En parallèle, la porte-parole du gouvernement Maud Bregeon a lancé une idée sur BFMTV : utiliser le fonds vert pour financer la climatisation « là où c’est nécessaire ».
« Ça fera partie du débat budgétaire, ça nécessitera probablement une augmentation des crédits », a-t-elle précisé. Sauf que pour l’heure, aucune augmentation concrète n’a été annoncée. Les promesses restent au stade de la promesse.
Un choix politique qui interroge l’avenir
Le problème dépasse largement le thermomètre. Réduire le fonds vert en pleine accélération climatique, c’est un choix. Un choix qui dit quelque chose des priorités budgétaires du moment.

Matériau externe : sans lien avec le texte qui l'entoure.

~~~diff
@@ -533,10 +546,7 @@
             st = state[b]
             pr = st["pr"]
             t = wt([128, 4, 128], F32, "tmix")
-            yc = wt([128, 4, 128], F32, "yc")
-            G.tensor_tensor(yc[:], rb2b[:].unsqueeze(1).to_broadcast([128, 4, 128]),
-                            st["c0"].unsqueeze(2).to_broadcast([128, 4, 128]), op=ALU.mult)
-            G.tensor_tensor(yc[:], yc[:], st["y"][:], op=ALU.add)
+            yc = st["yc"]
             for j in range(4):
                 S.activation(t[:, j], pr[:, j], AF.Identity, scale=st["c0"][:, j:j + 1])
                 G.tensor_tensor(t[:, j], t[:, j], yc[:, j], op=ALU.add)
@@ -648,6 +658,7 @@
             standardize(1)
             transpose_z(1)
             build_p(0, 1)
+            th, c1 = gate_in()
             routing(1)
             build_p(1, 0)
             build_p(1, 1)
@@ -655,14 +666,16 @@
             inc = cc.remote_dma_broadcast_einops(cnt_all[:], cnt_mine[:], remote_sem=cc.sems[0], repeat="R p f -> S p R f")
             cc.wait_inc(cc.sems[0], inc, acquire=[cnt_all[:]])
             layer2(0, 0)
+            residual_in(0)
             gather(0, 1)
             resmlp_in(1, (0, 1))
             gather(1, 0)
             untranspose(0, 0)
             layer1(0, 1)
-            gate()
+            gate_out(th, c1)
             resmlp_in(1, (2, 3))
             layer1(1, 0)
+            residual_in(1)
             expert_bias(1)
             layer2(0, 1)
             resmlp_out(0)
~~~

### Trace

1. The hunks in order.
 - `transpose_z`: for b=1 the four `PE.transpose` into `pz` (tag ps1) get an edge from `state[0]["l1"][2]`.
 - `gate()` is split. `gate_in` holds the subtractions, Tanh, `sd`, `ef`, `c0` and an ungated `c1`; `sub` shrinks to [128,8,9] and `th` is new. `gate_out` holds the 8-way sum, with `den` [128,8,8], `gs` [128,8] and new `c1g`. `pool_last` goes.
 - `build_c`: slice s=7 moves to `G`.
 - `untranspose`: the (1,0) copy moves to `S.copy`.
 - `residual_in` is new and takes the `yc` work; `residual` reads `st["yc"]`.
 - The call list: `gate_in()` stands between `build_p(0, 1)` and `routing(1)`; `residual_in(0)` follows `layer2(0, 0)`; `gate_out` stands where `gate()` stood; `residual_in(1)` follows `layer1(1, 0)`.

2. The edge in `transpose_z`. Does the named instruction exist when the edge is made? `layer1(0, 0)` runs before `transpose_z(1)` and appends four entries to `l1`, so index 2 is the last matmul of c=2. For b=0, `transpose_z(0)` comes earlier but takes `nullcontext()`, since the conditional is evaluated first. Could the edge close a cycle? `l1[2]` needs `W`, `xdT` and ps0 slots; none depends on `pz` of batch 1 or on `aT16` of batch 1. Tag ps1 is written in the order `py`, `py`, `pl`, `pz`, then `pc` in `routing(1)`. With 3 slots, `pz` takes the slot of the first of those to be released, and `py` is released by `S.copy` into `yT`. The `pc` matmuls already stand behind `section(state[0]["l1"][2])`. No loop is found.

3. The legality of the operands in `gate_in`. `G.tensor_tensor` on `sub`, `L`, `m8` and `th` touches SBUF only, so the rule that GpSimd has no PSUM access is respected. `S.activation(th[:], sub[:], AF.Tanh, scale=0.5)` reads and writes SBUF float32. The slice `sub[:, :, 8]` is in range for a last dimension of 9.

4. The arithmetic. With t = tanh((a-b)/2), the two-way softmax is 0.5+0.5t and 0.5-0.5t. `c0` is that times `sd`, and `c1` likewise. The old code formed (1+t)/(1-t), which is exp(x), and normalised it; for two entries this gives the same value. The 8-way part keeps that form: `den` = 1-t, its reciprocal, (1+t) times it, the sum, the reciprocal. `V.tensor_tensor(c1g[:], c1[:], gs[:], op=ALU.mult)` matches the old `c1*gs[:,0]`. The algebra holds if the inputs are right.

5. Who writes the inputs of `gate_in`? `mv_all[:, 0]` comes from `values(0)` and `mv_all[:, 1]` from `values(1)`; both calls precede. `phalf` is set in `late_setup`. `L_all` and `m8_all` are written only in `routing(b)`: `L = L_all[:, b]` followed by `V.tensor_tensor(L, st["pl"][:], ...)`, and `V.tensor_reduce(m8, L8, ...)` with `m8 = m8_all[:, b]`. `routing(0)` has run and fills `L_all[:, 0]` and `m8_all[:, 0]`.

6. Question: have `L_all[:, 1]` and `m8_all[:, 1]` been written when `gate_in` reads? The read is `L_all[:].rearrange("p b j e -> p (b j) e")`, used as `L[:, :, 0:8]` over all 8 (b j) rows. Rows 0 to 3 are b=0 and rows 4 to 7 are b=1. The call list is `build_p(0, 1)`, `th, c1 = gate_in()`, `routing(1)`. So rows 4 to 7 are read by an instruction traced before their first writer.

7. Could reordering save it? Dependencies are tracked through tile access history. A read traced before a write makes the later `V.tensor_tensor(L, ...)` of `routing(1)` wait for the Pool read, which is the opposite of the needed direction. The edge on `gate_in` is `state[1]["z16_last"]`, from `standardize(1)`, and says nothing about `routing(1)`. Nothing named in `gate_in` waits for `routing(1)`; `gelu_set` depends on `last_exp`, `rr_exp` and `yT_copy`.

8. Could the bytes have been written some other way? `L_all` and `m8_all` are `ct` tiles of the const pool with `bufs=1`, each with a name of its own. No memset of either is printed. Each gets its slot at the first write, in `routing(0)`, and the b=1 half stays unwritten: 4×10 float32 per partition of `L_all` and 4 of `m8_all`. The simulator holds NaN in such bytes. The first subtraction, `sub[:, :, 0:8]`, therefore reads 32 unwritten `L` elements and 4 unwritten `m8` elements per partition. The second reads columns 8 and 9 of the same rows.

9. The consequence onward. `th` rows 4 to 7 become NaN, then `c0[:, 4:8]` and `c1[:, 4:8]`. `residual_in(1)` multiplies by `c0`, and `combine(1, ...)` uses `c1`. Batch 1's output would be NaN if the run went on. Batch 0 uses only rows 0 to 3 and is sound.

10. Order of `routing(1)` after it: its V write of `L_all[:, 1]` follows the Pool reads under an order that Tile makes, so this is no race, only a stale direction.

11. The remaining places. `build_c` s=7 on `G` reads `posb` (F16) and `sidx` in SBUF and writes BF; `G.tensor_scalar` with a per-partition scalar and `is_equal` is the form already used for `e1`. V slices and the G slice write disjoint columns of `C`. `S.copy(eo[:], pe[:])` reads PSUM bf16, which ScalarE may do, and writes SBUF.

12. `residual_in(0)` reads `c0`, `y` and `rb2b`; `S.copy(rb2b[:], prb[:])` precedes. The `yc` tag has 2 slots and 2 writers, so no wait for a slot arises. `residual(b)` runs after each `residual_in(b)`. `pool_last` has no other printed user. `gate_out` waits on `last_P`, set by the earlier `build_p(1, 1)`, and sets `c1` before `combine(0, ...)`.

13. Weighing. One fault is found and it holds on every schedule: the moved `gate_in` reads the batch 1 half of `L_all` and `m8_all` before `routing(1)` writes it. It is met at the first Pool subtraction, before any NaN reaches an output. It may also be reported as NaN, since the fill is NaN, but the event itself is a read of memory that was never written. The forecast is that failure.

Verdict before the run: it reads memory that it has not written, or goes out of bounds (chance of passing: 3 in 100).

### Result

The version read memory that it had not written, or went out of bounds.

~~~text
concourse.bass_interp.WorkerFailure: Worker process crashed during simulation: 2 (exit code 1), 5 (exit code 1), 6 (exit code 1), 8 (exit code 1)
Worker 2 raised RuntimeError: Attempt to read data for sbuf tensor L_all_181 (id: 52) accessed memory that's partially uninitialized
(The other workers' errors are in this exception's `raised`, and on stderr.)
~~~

D’un côté, 3,2 milliards de crédits gelés pour absorber le choc de la guerre en Iran. De l’autre, des communes qui ne peuvent plus financer l’isolation de leurs écoles ni la végétalisation de leurs centres-villes. Le budget 2026 cristallise des arbitrages qui, à terme, se paieront en vies humaines et en factures bien plus salées.
Les jardins changent, les piscines sont refusées dans le Sud, et les collectivités se retrouvent seules face à un défi qui les dépasse. Le fonds vert devait être leur bouée de sauvetage. Aujourd’hui, cette bouée se dégonfle en silence pendant que le mercure, lui, ne cesse de grimper.